Dalam kesempatan itu, Bunda Nurdinah menyajikan tema Sedekah Brutal: Tips Berbagi tanpa harus kaya’. Mengawali pemaparan, ia menjelaskan perbedaan antara pemberi dan yang menerima. Menurutnya, perbedaan itu terletak pada hukum, jenis pemberian, hingga aturan pelaksanaan.
“Tangan di atas lebih baik dari pada tangan di bawah,ini yang perlu di jadikan point utama agar kita bisa menjadi orang-orang pemberi jangan hanya ingin menjadi penerima saja karena sesuai dengan salah satu hadist yang berbunyi Khoirunnas anfauhum linnas,sebaik baiknya manusia adalah dia yang bermanfaat untuk orang lain” Terangnya.
Baca : LSMP Soroti Jalan Rusak dan Dugaan Pemborosan Anggaran di Dinas Bina Marga Kabupaten Tangerang
Selain itu pemateri juga memberikan gambaran dan masukan sedekah yang perlu di laksanakan di bulan suci Ramadhan yang bersifat wajib yaitu zakat.
“Secara singkat bisa kita sampaikan kalau sedekah itu ada aturan mainnya. Hukumnya wajib bagi yang memenuhi syarat atau bagi mereka yang disebut dengan Muzakki. Memiliki aturan ketat seperti nisab, kemudian haul, dan juga target penerima manfaat atau mustahik yang kemudian lebih kita sebut dengan sebutan delapan asnaf,” terangnya.
Mengenai definisi zakat, diartikannya sebagai kegiatan mengeluarkan sebagian harta untuk kepentingan yang diperintahkan oleh agama, baik yang wajib seperti nafkah keluarga maupun yang sunnah seperti donasi untuk kebaikan-kebaikan. Lingkup infak ini disebutkannya hanya terbatas pada pemberian materi atau lebih ke harta.
“Kalau sedekah memiliki cakupan paling luas dan hukum asalnya adalah sunnah. Sedekah tidak hanya berupa uang atau barang, tapi juga berupa non materi seperti senyuman, tenaga, maupun bantuan secara moril. Jadi, kalian rekan rekanita nek durung iso zakat yo ayo belajar dadi Munfik–wong sing akeh infake. Nek durung iso dadi munfik, yo ayo sing akeh sodaqohe. Minimal dengan tersenyum, dengan berbagi kebahagiaan kepada sesama wis diarani sedekah. Jadi wong niku iso sedekah belum tentu iso dadi munfik.
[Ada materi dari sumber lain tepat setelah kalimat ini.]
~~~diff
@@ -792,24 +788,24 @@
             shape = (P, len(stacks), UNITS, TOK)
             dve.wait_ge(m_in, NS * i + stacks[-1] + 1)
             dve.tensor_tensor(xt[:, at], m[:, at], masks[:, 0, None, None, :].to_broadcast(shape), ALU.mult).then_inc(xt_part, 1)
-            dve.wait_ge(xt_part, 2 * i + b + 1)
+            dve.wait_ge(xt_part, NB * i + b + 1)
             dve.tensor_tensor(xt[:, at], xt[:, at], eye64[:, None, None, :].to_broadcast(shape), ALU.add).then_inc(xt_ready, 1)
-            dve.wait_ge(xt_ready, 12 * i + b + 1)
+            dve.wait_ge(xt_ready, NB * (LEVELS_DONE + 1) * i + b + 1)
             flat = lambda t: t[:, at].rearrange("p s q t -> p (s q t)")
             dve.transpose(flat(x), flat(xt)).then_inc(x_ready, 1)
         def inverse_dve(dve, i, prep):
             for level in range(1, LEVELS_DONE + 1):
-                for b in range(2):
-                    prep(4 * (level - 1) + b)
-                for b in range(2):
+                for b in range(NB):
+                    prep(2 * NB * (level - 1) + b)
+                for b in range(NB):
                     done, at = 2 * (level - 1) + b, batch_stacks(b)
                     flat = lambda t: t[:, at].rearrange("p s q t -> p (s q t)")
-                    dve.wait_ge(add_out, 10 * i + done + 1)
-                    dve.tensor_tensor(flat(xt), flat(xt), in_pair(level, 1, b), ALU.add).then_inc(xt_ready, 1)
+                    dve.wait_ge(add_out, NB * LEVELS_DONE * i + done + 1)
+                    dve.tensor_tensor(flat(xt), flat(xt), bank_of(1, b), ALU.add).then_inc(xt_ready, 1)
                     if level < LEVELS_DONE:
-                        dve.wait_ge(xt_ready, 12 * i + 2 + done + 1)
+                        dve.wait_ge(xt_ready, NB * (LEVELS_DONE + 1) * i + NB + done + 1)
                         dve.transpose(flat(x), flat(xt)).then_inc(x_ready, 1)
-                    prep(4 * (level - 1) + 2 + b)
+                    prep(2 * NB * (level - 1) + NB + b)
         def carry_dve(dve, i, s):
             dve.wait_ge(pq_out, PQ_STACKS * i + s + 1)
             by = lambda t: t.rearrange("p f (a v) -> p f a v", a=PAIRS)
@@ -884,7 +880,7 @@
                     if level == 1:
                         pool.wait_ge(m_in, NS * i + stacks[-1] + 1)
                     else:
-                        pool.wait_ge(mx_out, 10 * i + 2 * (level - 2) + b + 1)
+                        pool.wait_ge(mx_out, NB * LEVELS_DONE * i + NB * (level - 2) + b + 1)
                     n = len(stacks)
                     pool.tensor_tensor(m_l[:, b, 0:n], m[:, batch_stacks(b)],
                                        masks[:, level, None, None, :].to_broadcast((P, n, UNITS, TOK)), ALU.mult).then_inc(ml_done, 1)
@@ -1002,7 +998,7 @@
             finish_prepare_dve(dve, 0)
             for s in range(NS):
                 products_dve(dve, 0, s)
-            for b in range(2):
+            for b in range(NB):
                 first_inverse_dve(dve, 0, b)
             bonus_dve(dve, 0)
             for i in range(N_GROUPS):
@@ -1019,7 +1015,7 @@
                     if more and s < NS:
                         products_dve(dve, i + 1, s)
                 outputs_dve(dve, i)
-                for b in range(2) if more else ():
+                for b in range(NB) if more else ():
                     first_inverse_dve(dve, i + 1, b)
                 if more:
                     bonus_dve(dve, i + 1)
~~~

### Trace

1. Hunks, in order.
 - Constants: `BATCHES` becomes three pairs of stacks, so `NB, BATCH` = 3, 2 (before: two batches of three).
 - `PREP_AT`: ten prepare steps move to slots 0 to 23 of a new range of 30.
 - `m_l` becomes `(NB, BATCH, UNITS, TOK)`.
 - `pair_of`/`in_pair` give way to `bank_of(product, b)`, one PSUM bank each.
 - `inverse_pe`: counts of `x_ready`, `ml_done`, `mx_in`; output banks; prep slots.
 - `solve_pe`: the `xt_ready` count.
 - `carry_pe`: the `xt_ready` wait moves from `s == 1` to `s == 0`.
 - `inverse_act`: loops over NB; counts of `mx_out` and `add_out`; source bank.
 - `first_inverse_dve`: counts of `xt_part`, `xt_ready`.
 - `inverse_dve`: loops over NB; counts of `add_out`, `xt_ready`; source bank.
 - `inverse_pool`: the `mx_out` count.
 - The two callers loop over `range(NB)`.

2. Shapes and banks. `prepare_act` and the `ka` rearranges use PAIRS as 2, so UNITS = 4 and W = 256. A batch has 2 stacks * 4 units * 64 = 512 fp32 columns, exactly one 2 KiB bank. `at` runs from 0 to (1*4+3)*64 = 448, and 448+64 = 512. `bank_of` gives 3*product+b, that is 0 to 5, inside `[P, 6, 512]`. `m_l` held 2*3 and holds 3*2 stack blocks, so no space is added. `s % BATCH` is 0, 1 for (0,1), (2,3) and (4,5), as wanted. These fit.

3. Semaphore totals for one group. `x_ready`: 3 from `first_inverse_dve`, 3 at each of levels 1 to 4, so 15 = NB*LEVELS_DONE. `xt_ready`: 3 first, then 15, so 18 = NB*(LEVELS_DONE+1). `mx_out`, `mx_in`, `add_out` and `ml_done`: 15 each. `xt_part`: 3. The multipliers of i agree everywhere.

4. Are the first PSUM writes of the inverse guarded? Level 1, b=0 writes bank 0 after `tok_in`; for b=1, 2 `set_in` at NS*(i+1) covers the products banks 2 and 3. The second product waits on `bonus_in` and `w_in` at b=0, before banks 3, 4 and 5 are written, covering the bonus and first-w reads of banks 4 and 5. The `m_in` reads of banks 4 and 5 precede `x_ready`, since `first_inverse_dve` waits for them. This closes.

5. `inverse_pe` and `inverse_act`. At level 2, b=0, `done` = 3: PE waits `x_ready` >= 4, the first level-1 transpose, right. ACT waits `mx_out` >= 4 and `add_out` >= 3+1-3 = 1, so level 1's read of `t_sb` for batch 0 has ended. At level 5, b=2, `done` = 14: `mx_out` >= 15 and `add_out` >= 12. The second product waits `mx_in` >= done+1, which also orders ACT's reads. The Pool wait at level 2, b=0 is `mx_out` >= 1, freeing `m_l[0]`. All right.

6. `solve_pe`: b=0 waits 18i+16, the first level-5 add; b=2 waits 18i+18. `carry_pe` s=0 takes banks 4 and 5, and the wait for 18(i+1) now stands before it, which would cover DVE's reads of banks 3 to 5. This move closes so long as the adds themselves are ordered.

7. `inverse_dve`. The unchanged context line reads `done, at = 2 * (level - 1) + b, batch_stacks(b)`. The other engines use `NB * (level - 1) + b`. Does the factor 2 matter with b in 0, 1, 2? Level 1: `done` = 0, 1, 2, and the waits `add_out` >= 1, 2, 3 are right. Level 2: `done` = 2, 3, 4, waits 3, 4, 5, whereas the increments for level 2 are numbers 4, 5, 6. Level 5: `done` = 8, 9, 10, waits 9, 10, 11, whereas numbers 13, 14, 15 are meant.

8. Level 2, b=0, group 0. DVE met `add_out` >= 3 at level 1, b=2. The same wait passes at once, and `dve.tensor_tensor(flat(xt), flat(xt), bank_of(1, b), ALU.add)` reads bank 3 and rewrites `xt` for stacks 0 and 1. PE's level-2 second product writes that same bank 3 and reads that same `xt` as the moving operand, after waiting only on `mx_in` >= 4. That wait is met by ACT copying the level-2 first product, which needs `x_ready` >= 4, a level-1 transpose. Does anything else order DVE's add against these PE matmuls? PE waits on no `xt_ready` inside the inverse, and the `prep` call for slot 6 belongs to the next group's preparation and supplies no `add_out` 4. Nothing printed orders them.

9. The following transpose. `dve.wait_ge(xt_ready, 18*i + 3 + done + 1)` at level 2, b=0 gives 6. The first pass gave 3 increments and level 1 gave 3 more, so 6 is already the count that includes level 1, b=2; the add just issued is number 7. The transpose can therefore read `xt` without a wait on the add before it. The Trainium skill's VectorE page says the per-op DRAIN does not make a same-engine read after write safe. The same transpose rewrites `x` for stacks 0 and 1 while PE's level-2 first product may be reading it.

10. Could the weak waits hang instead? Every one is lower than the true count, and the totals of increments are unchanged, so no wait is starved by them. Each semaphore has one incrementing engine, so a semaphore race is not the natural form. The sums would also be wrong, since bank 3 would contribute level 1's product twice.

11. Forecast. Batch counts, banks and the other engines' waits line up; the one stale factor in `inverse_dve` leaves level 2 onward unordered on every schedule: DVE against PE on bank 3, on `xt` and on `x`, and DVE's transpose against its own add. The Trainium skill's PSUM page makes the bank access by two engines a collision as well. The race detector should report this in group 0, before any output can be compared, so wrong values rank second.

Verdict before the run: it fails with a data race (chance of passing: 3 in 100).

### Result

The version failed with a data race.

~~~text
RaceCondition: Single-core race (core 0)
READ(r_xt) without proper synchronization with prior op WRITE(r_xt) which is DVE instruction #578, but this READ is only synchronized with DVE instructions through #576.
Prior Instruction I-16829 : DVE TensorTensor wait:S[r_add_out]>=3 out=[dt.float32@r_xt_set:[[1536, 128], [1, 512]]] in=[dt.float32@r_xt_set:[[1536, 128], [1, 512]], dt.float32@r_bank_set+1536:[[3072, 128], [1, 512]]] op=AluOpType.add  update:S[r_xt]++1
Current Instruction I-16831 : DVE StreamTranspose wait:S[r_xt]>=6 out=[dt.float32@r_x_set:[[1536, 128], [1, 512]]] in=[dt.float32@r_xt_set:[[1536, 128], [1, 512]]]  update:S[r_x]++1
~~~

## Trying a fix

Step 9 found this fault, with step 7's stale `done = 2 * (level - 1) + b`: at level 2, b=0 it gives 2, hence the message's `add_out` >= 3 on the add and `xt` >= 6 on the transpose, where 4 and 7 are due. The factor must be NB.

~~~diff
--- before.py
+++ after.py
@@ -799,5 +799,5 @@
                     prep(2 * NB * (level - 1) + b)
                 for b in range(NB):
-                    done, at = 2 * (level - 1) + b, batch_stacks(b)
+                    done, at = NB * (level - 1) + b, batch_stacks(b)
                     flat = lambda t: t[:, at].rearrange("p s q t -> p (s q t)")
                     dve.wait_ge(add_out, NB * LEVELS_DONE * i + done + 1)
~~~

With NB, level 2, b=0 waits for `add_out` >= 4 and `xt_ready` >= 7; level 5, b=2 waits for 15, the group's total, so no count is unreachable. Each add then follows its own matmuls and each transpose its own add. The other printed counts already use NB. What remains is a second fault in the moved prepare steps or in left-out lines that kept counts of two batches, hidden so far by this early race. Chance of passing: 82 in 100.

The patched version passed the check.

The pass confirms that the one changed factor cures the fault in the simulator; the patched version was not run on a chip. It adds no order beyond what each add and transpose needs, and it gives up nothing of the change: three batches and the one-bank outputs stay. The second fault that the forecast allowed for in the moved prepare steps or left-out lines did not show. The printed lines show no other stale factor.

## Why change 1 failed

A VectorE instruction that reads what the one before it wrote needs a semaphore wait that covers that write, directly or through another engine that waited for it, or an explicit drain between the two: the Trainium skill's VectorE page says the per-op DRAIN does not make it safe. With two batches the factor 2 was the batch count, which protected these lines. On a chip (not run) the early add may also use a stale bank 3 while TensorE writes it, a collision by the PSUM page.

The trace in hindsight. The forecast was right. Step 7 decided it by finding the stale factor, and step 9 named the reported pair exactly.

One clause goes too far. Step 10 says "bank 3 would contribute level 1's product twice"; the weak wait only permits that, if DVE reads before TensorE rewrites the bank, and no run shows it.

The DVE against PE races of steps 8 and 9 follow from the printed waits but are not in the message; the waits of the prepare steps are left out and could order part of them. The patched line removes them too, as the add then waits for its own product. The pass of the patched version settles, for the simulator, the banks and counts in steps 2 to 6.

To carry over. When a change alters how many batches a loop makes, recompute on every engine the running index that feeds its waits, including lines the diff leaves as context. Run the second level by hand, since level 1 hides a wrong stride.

Wong sing munfik belum tentu iso zakat. Tapi nek wis dadi muzakki insya Allah iso dadi munfik. Lah nek wis iso dadi munfik insya Allah sedekah gampang. Makane monggo kita belajar untuk terus berusaha agar bisa menjadi muzakki, orang yang bisa berzakat,” sambungnya.
Selanjutnya Nurdinah mengutip aturan atau tata cara pelaksanaan ZAkat berdasarkan Surat Edaran BAZNAS PROV Banten, tentang instruksi optimalisasi zakat infak dan sedekah.
“Di dalam surat itu menginstruksikan kepada badan otonom, lembaga dan jaringan struktur maupun kultural Nahdatul Ulama seperti masjid, musala, pondok pesantren, majelis taklim, rumah sakit, lembaga pendidikan, atau semua lembaga yang ada di wilayah Banten yang melakukan pengelolaan zakat, infak, dan sodaqah agar segera memproses legalisasi amil syar’i dengan menginduk ke BAZNAS atau menjadi jaringan pengumpul zakat infak shodaqoh di bawah naungan NU Care Lazisnu di wilayahnya masing-masing,” ujarnya.
Sebagai informasi, Kajian Ramadan yang diselenggarakan PC IPNU IPPNU Pandeglang berkolaborasi dengan sejumlah pengurus PAC ,PK & PR Yang beradi di bawah naungan PC IPNU IPPNU Pandeglang ini ketua PC IPNU Pandeglang Rekan Uci memberikan harapannya agar kegiatan ini bisa memberikan investasi pemikiranterhadap kader dan anggota dan bisa memanfaatkan digitalisasi di era digital.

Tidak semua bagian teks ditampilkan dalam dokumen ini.